A recent post on X by Georgia Channing (@cgeorgiaw) caught our eye:

Seems like no one’s noticed the 80TB of astrophysics data from 30+ sources that just dropped on @huggingface …​ and you only need ~4GB of RAM to load it. We’re talking over 80TB of galaxy imagery taken across the spectrum, spectra of galaxies and stars, time series of variable stars, and a whole zoo of assorted measurements and physical data. And all of it can now be wrangled on your laptop, thanks to Multimodal Universe’s just released cross-matching.

— Georgia Channing

The accompanying video is a lovely little terminal session: open a couple of enormous astronomical catalogs straight from Hugging Face, cross-match them, pull out one galaxy, and draw the galaxy and its spectrum right there in the terminal. That last part — rendering scientific images inline in a REPL — is something Groovy 6 groovysh can do too, via its /img command, so let’s reproduce the demo.

Full credit to Georgia Channing for the original post, and to Mike Smith (@smith42mike) who led the cross-matching work that makes the Multimodal Universe accessible on a laptop.

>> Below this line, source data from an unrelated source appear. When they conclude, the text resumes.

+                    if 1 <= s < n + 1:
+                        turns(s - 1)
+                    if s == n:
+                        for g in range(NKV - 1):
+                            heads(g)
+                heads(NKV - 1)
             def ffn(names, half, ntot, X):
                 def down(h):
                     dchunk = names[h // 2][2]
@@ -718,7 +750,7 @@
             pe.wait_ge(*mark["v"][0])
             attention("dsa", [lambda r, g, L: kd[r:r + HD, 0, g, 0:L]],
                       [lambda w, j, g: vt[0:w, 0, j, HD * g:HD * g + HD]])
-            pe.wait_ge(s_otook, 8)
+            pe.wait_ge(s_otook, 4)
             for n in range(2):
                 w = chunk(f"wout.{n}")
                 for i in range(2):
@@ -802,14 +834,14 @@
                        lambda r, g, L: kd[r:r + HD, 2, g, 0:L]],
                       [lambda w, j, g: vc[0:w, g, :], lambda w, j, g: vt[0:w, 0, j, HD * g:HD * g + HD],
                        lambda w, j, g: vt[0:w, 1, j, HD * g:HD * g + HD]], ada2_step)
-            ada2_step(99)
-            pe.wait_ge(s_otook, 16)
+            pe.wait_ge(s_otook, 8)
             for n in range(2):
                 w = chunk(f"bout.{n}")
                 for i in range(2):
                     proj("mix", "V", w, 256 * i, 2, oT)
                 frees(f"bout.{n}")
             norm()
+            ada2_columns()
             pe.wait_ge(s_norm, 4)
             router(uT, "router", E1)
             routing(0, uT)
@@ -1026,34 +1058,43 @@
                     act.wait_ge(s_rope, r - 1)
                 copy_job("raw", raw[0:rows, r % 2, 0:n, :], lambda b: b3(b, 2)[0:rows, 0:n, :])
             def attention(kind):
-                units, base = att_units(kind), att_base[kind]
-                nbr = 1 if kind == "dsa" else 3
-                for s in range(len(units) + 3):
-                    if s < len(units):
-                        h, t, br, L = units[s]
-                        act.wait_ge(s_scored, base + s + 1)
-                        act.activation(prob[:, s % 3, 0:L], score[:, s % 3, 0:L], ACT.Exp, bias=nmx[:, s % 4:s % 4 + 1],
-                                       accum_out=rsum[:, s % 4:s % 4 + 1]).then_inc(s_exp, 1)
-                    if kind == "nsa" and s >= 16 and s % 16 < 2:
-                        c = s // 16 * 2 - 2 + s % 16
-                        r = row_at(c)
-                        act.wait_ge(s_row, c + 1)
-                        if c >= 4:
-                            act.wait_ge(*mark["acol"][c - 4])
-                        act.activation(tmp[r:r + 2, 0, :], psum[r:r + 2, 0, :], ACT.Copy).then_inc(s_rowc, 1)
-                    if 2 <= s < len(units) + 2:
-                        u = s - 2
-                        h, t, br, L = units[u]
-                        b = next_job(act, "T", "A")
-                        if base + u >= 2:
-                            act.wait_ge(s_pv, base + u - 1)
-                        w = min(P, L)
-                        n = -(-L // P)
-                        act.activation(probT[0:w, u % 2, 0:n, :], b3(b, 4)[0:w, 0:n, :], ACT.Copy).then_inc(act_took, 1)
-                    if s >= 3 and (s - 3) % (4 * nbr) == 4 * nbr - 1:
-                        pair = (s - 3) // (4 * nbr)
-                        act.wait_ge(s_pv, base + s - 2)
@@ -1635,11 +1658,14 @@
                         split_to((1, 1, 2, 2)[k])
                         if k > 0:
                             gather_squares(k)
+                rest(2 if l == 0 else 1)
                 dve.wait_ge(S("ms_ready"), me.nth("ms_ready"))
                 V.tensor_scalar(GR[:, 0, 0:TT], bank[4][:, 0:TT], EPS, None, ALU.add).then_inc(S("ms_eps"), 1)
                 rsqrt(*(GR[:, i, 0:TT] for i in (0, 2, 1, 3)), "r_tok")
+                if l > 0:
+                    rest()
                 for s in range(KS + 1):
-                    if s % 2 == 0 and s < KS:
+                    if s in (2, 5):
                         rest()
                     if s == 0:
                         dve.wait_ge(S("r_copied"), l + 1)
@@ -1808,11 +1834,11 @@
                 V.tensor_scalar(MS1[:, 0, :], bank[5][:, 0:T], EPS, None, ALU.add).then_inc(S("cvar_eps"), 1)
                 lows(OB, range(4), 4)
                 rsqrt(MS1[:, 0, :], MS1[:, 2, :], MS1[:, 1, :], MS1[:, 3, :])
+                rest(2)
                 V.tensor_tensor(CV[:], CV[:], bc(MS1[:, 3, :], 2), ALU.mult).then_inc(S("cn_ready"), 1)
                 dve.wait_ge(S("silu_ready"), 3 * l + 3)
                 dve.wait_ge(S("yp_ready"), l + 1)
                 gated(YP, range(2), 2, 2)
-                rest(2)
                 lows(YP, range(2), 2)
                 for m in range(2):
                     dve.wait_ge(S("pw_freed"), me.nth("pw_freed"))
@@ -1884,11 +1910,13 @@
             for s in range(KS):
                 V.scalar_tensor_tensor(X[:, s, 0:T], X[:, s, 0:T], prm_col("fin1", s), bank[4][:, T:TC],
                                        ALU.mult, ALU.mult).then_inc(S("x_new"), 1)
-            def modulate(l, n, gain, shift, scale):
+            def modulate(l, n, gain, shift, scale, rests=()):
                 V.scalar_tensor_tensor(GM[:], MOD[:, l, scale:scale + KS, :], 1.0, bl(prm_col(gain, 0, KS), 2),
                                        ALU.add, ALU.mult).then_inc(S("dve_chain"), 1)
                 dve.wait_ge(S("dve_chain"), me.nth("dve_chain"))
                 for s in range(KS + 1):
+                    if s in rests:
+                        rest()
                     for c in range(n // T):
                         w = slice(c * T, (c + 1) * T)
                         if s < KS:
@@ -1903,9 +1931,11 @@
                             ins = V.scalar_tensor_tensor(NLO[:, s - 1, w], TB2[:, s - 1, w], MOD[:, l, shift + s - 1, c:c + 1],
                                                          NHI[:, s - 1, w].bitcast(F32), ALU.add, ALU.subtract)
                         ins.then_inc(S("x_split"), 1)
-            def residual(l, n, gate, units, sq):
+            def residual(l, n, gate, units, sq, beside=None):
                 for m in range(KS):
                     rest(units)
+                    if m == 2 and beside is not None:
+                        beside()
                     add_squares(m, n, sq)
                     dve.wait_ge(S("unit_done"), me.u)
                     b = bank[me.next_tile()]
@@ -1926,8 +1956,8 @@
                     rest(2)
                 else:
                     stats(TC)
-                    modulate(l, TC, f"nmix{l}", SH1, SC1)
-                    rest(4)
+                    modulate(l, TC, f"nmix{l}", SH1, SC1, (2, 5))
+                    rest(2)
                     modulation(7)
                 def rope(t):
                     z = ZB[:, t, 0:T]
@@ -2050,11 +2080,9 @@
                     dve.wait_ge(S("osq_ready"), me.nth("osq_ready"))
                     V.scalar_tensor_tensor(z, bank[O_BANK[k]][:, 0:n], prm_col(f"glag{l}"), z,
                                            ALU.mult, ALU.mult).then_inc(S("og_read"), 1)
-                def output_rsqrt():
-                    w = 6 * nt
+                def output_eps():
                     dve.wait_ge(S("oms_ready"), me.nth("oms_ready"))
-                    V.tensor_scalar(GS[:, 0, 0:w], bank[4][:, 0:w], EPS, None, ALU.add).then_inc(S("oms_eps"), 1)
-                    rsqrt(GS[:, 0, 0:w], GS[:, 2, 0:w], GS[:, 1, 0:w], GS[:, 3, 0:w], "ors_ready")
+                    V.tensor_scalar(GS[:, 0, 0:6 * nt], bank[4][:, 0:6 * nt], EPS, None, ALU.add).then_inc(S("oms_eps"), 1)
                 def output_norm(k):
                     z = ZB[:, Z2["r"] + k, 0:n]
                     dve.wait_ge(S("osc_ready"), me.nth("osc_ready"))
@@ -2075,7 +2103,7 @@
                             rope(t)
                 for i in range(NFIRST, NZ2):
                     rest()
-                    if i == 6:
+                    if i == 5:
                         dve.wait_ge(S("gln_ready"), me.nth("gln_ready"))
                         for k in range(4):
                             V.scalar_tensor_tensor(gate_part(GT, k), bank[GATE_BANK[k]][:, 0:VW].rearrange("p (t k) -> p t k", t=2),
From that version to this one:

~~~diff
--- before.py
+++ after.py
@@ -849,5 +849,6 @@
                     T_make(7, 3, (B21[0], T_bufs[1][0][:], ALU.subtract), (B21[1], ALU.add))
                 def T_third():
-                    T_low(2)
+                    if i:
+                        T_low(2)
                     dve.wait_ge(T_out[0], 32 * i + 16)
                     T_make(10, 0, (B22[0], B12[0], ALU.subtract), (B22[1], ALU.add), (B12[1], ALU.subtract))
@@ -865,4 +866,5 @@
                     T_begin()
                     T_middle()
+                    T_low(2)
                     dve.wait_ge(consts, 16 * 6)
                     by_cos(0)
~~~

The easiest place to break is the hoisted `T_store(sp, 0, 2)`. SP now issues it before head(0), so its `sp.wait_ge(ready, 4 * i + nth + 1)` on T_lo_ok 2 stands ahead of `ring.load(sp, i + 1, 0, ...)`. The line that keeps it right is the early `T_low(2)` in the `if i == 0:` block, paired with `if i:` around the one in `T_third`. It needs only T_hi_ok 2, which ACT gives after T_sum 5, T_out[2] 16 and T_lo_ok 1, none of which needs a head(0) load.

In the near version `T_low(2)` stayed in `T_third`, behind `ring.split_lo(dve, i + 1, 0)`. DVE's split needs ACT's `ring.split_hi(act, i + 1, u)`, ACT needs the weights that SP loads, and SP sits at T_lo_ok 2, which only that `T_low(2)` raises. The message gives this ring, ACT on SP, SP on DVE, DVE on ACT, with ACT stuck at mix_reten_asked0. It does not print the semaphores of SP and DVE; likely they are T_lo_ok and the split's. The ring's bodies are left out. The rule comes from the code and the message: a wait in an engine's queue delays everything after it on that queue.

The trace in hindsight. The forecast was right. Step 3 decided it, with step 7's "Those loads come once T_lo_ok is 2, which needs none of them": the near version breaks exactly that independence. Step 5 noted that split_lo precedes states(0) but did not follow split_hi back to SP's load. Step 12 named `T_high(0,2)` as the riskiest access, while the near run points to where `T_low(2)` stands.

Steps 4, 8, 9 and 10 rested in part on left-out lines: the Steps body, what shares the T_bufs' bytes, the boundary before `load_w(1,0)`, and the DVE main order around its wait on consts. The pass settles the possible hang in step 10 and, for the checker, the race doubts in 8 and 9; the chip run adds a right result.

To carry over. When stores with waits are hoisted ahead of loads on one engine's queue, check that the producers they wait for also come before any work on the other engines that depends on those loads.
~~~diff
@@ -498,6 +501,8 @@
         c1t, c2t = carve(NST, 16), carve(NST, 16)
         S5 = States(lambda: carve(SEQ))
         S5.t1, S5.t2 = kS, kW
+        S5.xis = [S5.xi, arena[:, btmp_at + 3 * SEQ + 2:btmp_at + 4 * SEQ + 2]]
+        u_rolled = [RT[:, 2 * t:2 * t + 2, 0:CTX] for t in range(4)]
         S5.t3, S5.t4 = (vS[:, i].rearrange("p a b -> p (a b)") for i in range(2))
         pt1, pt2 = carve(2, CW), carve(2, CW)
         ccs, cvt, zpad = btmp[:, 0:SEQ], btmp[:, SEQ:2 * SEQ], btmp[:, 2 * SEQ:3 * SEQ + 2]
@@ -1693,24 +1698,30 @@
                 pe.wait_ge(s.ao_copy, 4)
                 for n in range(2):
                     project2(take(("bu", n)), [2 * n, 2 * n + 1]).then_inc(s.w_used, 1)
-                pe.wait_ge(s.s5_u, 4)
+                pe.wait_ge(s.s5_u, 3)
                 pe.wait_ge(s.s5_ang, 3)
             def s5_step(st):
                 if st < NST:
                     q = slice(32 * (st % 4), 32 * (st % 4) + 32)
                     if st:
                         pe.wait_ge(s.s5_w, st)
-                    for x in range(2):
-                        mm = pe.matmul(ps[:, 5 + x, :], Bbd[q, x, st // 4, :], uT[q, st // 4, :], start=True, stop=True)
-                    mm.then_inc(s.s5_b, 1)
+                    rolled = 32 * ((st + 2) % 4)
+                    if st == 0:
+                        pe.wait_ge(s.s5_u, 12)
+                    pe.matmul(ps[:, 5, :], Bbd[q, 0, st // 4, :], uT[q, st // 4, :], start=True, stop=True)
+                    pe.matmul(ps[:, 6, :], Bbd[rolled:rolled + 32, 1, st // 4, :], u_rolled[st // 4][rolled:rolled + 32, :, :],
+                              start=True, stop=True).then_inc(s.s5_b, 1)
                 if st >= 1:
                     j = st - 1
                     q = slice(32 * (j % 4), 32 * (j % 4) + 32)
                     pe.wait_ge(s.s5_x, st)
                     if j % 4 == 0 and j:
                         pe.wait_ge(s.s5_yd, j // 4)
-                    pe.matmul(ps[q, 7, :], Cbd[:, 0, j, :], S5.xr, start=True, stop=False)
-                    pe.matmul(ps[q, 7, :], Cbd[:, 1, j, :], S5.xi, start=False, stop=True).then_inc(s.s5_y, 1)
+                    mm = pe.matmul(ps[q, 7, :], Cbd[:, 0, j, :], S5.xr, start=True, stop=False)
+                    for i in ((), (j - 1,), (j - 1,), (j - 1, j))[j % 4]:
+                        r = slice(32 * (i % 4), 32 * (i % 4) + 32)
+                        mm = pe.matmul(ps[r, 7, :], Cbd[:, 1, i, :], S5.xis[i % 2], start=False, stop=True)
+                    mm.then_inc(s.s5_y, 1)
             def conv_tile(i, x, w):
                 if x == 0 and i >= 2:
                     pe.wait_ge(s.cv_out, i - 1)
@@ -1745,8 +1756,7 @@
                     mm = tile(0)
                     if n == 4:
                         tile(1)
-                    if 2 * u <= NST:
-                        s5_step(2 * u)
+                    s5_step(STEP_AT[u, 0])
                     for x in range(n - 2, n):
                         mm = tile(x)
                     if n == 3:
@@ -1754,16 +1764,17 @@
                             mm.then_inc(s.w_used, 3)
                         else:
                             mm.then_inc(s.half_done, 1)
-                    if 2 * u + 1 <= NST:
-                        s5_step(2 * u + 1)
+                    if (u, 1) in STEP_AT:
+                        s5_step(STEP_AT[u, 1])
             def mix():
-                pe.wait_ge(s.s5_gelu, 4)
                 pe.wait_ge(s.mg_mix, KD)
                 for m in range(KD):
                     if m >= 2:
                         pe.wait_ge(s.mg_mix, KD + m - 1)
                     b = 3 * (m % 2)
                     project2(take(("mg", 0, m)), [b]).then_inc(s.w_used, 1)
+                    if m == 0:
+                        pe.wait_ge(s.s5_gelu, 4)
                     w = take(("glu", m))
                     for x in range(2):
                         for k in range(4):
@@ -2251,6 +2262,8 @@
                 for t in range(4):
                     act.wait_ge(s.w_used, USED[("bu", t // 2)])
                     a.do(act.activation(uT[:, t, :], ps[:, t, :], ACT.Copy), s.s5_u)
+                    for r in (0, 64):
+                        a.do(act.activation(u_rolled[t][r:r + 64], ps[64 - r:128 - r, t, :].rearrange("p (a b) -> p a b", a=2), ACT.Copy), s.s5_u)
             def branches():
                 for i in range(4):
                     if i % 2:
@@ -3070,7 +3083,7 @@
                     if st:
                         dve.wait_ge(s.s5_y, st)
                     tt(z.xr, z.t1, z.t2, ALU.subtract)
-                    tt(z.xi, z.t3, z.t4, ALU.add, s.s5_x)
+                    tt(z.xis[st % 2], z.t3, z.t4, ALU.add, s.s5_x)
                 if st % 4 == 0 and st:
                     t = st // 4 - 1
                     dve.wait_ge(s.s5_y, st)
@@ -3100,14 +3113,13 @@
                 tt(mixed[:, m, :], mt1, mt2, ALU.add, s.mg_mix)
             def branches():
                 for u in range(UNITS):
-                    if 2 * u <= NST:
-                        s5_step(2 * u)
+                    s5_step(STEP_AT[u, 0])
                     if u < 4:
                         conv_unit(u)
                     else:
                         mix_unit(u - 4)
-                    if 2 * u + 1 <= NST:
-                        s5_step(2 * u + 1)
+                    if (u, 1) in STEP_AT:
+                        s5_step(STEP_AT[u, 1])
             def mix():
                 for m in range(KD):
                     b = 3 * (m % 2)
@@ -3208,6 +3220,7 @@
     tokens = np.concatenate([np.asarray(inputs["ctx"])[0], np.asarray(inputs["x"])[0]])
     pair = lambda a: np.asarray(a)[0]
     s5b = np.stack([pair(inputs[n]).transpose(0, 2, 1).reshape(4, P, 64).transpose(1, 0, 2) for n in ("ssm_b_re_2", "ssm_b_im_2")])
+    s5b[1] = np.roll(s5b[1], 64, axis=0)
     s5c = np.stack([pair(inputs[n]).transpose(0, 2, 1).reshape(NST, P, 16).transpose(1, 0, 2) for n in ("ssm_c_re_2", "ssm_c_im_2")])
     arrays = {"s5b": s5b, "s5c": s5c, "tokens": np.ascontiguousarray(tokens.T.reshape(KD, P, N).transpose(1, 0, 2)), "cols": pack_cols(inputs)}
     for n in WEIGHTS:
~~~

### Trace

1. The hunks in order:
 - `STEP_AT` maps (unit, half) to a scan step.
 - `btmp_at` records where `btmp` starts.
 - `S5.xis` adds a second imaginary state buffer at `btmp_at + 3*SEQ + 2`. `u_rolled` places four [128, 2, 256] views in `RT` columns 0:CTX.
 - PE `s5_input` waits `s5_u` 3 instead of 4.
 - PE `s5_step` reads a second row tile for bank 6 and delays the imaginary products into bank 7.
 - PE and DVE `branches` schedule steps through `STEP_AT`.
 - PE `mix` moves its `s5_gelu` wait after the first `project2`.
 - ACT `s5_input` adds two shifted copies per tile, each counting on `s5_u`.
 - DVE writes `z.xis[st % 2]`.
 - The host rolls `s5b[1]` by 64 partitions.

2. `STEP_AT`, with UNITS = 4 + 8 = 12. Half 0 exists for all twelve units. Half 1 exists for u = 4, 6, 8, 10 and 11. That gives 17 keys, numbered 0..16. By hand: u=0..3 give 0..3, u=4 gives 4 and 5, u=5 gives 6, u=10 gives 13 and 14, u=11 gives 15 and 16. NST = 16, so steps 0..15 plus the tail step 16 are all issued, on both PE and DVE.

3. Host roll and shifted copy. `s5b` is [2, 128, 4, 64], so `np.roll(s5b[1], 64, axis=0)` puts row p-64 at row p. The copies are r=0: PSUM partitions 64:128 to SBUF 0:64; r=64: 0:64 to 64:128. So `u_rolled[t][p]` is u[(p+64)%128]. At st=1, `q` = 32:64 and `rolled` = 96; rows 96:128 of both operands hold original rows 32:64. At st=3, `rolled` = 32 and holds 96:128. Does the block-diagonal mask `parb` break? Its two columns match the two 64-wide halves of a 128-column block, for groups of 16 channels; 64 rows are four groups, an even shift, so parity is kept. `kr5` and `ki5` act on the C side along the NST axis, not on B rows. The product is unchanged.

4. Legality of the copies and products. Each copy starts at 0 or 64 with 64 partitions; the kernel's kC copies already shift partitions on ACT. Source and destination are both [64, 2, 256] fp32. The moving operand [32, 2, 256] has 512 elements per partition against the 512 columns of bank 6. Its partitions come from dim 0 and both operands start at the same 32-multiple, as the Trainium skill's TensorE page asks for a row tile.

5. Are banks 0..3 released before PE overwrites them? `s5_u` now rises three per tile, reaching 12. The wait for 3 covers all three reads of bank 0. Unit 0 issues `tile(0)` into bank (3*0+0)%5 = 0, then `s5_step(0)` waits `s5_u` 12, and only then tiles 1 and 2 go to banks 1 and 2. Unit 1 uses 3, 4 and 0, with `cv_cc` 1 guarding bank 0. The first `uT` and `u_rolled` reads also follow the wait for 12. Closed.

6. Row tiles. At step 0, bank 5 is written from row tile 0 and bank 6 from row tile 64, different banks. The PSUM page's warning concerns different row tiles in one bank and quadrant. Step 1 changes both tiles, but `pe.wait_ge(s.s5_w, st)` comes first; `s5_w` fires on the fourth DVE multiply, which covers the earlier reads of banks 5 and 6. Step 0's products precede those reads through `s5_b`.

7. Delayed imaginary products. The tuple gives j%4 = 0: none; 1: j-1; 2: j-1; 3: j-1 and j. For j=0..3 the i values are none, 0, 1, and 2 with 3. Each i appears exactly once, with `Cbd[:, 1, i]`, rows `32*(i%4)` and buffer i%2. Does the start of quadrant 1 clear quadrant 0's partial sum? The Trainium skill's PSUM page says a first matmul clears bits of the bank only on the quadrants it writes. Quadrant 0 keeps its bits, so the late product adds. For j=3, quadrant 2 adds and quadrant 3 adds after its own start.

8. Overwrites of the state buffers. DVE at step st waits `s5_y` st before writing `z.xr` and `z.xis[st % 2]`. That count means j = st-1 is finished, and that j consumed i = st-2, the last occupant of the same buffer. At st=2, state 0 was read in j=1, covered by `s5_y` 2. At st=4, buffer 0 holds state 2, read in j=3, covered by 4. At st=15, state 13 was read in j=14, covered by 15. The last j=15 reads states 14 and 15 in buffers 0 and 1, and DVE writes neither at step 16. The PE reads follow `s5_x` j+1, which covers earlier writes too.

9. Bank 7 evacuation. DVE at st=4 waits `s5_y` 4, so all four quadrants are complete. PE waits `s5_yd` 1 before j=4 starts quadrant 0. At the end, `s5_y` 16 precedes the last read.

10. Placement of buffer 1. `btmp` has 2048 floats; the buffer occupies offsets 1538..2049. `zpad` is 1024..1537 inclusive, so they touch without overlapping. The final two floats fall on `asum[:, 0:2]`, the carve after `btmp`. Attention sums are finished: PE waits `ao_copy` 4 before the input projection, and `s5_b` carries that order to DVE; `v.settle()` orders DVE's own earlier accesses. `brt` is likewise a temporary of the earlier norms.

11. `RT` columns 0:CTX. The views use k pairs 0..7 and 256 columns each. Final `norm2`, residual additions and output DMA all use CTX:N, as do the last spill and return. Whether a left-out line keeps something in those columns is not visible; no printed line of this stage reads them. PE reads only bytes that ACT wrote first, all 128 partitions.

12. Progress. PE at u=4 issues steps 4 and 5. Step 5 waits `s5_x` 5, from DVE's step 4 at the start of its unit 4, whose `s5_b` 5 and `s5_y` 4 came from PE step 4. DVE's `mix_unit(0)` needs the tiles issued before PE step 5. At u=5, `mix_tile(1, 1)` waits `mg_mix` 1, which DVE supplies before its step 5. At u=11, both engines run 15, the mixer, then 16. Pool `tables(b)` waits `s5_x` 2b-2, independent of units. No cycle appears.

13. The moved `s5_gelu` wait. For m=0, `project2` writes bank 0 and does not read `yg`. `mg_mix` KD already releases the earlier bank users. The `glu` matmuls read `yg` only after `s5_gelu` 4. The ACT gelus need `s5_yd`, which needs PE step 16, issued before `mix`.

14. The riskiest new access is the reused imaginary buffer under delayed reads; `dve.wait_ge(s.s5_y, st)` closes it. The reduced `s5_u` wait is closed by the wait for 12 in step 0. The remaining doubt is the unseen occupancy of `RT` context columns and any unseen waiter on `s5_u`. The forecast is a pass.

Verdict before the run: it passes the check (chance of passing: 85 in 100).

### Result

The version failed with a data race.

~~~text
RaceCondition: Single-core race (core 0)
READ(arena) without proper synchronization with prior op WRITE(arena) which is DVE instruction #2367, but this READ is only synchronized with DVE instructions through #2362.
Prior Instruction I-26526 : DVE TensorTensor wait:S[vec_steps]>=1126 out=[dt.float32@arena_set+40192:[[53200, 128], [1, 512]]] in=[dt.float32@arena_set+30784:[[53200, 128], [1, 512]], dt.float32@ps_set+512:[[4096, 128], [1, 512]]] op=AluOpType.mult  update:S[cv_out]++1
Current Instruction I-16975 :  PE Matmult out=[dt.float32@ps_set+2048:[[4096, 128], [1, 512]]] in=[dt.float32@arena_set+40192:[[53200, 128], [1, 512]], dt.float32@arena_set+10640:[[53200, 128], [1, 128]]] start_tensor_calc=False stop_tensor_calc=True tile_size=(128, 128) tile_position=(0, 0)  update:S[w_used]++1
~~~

What is the Multimodal Universe?

The Multimodal Universe is a large, community effort (presented at NeurIPS 2024) that gathers around 100TB of astronomical data from more than 30 surveys into a single, machine-learning-friendly collection: galaxy images across multiple wavelength bands, optical spectra of galaxies and stars, time series of variable stars, and assorted catalog measurements. It is published as a family of datasets on the Hugging Face Hub.

The magic trick behind "wrangle 80TB on a 4GB laptop" is cross-matching with LSDB on top of the HATS format: the catalogs are spatially partitioned (by position on the sky using HEALPix), so joining 800k objects from SDSS against 122M objects from Gaia only ever needs to hold a few partitions in memory at a time. You never download the whole thing.

We are going to focus on the visualization half of the demo, using two of the datasets:

  • UniverseTBD/mmu_gz10 — galaxy imagery derived from the Galaxy10 DECaLS set, which pairs citizen-science Galaxy Zoo morphology labels with 256×256 colour cutouts from the DESI Legacy Imaging Surveys. Each row conveniently carries a ready-made RGB PNG.

  • UniverseTBD/mmu_sdss_sdss — optical spectra from the Sloan Digital Sky Survey, i.e. flux measured across wavelengths from roughly 3800 to 9200 Ångströms, plus a per-pixel mask marking bad samples.

We don’t even need a Python environment or the datasets locally. Hugging Face exposes a dataset viewer REST API that streams rows as JSON straight out of the underlying Parquet — so we can grab a single galaxy with an ordinary HTTP call. Requesting one row looks like this:

https://datasets-server.huggingface.co/rows?dataset=UniverseTBD/mmu_gz10&config=default&split=train&offset=0&length=1

In that JSON, the galaxy image comes back as base64-encoded PNG bytes, and the spectrum comes back as plain arrays of lambda (wavelength), flux, and mask values. Perfect for Groovy.

Rendering images in groovysh

Groovy’s interactive shell, groovysh, has been reworked on top of JLine 3 and gains a set of /-prefixed commands. One of them is /img, which displays an image inline using the terminal’s graphics protocol (Sixel, Kitty, or iTerm2 — terminals like iTerm2, WezTerm, or Kitty all qualify). On a terminal without graphics support it prints a summary line, and you can add --gui to pop up a Swing window instead.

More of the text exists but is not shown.